100 parts by weight of a nitrile group-containing copolymer rubber (A) having an iodine value of 120 or less, 1 to 20 parts by weight of an organic peroxide (B), and 0.1 to 20 parts by weight of a compound having two or more vinyl groups (C) A cross-linkable rubber composition containing 100 parts by weight of the copolymer rubber (A) and 1 to 20 parts by weight of the organic peroxide (B) as measured by a vibration vulcanization test. The crosslinkable rubber composition is less than 1 with respect to the maximum torque of the composition with the composition.

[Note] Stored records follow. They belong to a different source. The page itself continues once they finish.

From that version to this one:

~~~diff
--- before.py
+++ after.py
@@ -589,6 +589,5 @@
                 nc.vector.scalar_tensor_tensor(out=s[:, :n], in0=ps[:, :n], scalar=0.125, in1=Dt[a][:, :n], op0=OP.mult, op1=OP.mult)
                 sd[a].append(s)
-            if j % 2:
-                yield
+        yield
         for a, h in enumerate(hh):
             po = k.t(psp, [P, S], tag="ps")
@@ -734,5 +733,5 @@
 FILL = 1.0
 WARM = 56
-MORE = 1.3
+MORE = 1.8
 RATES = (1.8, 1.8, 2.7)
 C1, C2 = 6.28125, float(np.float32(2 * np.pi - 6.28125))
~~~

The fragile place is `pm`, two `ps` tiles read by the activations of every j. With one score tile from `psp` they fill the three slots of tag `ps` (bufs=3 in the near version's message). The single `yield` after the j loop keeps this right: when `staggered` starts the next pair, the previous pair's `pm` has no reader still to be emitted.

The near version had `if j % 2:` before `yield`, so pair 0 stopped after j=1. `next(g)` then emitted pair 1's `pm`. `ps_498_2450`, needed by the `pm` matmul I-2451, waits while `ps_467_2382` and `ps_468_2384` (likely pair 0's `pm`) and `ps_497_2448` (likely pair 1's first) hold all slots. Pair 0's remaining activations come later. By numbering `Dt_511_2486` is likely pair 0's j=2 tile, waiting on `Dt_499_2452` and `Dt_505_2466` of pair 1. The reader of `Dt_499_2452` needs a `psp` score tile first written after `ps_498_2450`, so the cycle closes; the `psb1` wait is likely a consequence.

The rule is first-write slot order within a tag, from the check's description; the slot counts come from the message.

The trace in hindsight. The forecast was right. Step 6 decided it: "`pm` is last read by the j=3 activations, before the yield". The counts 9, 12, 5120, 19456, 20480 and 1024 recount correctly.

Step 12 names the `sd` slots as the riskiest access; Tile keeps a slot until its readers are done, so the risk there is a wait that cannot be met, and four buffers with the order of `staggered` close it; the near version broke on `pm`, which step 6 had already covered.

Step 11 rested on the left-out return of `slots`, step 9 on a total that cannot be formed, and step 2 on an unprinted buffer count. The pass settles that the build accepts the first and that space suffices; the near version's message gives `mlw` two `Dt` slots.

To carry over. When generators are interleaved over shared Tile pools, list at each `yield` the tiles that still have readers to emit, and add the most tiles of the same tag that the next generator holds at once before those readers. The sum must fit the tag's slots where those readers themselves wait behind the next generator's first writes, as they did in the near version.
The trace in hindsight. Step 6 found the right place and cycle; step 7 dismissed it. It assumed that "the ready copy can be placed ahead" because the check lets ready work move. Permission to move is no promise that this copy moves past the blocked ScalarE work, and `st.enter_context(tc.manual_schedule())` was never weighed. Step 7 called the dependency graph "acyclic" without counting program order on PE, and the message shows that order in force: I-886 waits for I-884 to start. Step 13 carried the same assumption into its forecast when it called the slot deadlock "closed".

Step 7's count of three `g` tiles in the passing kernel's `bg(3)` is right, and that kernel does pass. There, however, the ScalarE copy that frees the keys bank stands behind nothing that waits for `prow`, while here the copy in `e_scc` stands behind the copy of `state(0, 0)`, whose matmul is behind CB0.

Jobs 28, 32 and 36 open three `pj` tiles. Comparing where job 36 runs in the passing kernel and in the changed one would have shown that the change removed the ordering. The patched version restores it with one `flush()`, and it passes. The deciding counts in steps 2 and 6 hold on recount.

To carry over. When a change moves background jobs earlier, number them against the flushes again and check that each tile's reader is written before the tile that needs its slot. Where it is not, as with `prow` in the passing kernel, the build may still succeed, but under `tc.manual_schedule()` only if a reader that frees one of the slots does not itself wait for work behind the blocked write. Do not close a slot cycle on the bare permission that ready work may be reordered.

The crosslinkable rubber composition according to claim 1, wherein the compound (C) having two or more vinyl groups is a diallyl ester of dicarboxylic acid. The crosslinkable rubber composition according to claim 1, which does not contain a compound having an epoxy group and a triazine thiol compound. A molded article obtained by crosslinking the crosslinkable rubber composition according to claim 1. The molded article according to claim 4, which is a sealing material.